WHAT TO DO: Locate the line that contains "225.83 us |" in the entries below, then repeat it and every following line through the line that contains "### Why the prediction came out as it did", exactly, and no others.

RECORDS SHOWN:
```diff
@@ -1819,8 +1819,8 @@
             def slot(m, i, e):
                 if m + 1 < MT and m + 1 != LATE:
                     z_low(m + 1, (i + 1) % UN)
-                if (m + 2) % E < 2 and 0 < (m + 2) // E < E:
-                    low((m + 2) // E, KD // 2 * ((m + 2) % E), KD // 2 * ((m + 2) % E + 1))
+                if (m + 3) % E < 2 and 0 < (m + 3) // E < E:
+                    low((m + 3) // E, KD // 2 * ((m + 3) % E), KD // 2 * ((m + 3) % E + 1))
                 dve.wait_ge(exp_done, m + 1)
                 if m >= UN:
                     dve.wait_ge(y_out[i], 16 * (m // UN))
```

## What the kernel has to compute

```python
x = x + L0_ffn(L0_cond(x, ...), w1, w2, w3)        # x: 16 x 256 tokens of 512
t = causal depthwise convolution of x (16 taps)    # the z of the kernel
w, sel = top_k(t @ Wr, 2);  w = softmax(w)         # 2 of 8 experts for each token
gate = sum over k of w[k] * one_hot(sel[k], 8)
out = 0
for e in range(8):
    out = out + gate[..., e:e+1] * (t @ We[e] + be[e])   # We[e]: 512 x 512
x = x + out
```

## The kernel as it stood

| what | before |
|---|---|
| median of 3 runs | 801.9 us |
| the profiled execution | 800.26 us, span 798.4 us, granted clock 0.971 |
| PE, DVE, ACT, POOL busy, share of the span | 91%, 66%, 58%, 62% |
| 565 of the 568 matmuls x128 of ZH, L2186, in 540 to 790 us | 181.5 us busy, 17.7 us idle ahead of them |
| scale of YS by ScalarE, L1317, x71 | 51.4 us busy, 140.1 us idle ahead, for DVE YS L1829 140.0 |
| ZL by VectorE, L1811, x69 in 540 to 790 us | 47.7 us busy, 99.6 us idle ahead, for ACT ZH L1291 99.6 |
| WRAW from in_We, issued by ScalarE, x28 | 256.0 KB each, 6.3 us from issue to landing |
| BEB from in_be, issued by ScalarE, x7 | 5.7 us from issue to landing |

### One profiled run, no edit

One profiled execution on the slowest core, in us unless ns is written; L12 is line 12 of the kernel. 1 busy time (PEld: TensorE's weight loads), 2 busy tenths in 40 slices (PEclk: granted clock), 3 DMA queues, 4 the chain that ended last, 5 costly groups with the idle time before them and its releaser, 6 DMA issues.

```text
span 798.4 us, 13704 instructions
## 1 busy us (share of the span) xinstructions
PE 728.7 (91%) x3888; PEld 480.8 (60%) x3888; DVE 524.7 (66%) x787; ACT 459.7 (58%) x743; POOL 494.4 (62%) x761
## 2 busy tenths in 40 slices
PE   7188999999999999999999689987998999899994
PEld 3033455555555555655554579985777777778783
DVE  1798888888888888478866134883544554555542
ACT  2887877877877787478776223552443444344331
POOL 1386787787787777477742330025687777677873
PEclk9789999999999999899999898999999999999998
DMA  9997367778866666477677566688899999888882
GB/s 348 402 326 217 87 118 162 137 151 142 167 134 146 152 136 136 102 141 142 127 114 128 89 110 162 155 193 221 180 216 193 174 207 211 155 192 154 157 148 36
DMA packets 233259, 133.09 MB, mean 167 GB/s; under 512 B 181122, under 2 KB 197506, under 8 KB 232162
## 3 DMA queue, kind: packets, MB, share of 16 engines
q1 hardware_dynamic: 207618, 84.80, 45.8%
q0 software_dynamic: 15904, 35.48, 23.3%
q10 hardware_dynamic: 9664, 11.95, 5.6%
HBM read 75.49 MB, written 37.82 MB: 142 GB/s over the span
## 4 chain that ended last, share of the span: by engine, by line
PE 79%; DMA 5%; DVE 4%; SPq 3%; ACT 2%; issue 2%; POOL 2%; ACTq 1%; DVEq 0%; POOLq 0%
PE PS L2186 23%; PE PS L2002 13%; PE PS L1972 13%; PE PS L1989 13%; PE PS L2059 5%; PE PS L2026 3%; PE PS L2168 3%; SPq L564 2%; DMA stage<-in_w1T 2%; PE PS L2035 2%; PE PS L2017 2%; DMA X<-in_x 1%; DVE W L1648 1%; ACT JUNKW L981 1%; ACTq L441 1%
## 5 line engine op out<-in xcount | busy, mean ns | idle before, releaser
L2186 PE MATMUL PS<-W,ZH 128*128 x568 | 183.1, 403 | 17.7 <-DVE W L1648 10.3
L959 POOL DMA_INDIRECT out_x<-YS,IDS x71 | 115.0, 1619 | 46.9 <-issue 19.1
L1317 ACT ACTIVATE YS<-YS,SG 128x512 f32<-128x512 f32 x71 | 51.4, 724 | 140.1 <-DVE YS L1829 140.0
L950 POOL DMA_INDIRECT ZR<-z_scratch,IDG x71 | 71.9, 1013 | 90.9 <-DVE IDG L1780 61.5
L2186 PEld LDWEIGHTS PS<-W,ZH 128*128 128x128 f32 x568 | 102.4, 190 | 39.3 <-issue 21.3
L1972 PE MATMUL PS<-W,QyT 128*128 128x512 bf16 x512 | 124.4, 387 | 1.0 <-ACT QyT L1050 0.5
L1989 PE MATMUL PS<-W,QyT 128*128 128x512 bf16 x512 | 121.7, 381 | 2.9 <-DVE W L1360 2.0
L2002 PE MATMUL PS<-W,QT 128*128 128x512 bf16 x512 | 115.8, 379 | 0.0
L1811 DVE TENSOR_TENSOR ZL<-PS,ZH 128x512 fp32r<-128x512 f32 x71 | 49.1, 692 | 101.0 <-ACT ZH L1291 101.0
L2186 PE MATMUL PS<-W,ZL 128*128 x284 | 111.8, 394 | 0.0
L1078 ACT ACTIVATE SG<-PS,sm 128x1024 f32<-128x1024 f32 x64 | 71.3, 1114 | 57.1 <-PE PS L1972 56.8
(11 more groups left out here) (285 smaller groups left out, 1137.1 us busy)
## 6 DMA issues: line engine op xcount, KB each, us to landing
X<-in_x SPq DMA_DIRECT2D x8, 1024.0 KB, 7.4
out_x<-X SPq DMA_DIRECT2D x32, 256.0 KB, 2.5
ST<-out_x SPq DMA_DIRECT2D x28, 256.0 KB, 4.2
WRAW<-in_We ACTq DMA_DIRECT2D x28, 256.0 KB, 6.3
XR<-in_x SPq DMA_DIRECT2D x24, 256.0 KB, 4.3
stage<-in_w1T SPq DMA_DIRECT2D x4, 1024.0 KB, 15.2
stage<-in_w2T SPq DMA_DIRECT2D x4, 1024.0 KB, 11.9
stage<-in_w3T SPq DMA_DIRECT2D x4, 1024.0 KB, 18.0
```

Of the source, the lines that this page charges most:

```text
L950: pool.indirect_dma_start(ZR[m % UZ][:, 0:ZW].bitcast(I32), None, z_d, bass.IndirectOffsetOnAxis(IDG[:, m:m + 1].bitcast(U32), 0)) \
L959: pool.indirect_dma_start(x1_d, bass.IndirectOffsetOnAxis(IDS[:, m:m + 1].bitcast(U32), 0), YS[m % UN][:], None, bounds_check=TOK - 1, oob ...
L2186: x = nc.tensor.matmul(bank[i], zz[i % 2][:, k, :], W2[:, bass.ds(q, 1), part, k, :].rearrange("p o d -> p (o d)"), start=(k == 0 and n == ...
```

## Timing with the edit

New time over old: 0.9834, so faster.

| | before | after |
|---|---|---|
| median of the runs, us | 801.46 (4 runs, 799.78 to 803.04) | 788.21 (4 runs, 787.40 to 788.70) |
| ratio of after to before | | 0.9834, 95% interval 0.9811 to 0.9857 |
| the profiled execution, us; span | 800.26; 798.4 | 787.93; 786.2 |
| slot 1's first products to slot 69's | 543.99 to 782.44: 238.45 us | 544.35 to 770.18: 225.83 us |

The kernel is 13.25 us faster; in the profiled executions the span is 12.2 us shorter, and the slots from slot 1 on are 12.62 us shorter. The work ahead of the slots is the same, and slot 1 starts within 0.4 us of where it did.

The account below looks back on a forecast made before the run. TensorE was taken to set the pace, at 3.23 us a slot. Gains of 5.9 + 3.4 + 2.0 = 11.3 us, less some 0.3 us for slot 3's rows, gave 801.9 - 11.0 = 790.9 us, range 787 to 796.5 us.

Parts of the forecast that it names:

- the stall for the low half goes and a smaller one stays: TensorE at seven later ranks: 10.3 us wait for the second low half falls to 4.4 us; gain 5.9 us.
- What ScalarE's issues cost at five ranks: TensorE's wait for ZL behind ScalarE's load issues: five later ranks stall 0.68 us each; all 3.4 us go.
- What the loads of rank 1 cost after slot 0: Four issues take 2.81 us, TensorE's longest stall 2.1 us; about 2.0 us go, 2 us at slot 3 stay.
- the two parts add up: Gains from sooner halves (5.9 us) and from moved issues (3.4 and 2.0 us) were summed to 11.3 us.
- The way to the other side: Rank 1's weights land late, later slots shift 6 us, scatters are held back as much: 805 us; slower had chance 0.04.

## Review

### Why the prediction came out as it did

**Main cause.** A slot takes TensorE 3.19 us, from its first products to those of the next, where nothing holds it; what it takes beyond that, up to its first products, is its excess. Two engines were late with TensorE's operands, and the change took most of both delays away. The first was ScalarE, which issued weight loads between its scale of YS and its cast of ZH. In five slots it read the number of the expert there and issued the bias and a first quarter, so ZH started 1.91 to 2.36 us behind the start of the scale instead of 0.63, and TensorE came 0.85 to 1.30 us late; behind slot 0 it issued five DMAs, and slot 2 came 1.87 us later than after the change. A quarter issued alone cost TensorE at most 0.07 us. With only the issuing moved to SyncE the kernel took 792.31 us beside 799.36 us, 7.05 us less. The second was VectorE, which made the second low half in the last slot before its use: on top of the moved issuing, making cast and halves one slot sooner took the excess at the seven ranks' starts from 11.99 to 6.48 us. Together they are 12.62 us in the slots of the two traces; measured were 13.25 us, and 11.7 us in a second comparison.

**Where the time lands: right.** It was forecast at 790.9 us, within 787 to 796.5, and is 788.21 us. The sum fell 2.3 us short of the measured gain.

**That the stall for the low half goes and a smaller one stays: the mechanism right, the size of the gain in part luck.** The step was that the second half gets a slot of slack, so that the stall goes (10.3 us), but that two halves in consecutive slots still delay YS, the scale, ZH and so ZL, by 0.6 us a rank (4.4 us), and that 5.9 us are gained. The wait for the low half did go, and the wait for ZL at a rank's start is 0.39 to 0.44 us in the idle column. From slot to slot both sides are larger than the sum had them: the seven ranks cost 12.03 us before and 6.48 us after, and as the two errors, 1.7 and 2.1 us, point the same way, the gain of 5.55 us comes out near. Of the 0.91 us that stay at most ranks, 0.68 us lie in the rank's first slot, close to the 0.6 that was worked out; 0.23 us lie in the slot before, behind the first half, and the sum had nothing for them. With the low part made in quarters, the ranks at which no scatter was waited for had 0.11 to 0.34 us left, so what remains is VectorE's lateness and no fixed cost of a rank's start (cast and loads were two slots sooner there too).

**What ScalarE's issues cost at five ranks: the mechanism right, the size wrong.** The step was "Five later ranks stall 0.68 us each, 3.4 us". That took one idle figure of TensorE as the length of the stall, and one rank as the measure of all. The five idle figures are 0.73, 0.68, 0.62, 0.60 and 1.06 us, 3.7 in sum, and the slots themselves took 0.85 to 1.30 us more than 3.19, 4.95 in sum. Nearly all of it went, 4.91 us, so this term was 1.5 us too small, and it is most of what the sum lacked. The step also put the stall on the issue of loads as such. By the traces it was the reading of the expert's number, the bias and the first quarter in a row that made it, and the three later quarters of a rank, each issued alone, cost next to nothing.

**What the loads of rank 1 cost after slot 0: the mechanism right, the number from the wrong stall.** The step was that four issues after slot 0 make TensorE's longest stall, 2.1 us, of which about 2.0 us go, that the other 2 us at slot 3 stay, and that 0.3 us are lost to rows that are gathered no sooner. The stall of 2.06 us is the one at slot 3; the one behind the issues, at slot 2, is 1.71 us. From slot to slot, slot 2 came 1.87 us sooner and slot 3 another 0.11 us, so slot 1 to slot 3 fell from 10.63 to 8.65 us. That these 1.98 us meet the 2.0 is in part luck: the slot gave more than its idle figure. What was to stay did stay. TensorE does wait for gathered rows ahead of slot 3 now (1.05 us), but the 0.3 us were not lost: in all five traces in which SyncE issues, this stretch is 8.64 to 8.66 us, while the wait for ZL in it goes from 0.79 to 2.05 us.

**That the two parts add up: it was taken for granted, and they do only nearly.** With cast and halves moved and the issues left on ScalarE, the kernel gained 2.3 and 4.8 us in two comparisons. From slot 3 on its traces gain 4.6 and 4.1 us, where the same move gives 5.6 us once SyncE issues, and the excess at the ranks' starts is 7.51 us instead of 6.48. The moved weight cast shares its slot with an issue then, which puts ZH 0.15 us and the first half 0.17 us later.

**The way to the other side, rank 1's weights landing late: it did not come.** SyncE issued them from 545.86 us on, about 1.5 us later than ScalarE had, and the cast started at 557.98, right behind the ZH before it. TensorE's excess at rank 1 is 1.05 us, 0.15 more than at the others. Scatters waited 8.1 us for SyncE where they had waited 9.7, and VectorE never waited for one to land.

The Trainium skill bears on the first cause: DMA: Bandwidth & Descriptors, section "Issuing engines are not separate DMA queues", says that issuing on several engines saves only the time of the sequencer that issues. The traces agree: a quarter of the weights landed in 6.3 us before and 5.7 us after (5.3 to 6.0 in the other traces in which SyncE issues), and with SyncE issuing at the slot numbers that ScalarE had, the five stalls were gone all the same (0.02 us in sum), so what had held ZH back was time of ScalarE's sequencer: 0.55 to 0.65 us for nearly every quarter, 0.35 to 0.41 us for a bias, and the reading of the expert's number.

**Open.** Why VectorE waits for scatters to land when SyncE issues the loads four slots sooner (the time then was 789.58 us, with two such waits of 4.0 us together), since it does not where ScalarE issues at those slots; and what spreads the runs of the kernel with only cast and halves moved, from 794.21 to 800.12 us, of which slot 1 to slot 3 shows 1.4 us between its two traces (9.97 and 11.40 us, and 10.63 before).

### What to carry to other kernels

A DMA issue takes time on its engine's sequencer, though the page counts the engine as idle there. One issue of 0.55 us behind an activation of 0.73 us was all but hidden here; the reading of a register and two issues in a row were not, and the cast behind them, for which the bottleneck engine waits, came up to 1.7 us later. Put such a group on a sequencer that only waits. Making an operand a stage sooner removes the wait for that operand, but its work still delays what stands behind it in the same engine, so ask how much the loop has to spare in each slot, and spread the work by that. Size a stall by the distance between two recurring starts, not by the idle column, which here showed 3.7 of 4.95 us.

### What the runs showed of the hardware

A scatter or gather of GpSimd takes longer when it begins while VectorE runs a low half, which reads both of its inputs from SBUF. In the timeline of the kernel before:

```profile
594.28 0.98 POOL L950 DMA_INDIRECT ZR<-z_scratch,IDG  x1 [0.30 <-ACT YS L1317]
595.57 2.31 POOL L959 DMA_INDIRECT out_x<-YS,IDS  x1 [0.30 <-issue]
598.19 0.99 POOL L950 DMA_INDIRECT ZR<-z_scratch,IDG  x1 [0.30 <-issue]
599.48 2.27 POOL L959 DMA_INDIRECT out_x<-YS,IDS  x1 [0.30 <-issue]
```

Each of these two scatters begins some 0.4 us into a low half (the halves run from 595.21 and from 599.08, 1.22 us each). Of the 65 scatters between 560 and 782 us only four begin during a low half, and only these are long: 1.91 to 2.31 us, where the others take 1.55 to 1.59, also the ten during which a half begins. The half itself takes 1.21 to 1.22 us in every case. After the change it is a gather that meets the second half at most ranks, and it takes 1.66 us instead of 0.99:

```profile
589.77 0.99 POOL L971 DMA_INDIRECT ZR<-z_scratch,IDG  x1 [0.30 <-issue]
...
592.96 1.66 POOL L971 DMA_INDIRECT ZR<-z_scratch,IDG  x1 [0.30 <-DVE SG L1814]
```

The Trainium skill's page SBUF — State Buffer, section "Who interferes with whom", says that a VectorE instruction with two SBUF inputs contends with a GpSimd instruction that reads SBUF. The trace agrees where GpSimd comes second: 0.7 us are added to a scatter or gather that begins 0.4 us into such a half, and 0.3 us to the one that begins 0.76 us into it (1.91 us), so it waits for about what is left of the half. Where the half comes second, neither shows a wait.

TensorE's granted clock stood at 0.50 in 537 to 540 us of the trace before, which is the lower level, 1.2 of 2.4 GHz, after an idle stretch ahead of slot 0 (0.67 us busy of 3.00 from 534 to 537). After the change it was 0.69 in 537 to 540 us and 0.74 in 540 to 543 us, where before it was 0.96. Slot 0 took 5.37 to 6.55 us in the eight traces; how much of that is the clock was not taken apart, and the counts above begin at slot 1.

RESPONSE:
| slot 1's first products to slot 69's | 543.99 to 782.44: 238.45 us | 544.35 to 770.18: 225.83 us |

The kernel is 13.25 us faster; in the profiled executions the span is 12.2 us shorter, and the slots from slot 1 on are 12.62 us shorter. The work ahead of the slots is the same, and slot 1 starts within 0.4 us of where it did.

The account below looks back on a forecast made before the run. TensorE was taken to set the pace, at 3.23 us a slot. Gains of 5.9 + 3.4 + 2.0 = 11.3 us, less some 0.3 us for slot 3's rows, gave 801.9 - 11.0 = 790.9 us, range 787 to 796.5 us.

Parts of the forecast that it names:

- the stall for the low half goes and a smaller one stays: TensorE at seven later ranks: 10.3 us wait for the second low half falls to 4.4 us; gain 5.9 us.
- What ScalarE's issues cost at five ranks: TensorE's wait for ZL behind ScalarE's load issues: five later ranks stall 0.68 us each; all 3.4 us go.
- What the loads of rank 1 cost after slot 0: Four issues take 2.81 us, TensorE's longest stall 2.1 us; about 2.0 us go, 2 us at slot 3 stay.
- the two parts add up: Gains from sooner halves (5.9 us) and from moved issues (3.4 and 2.0 us) were summed to 11.3 us.
- The way to the other side: Rank 1's weights land late, later slots shift 6 us, scatters are held back as much: 805 us; slower had chance 0.04.

## Review

### Why the prediction came out as it did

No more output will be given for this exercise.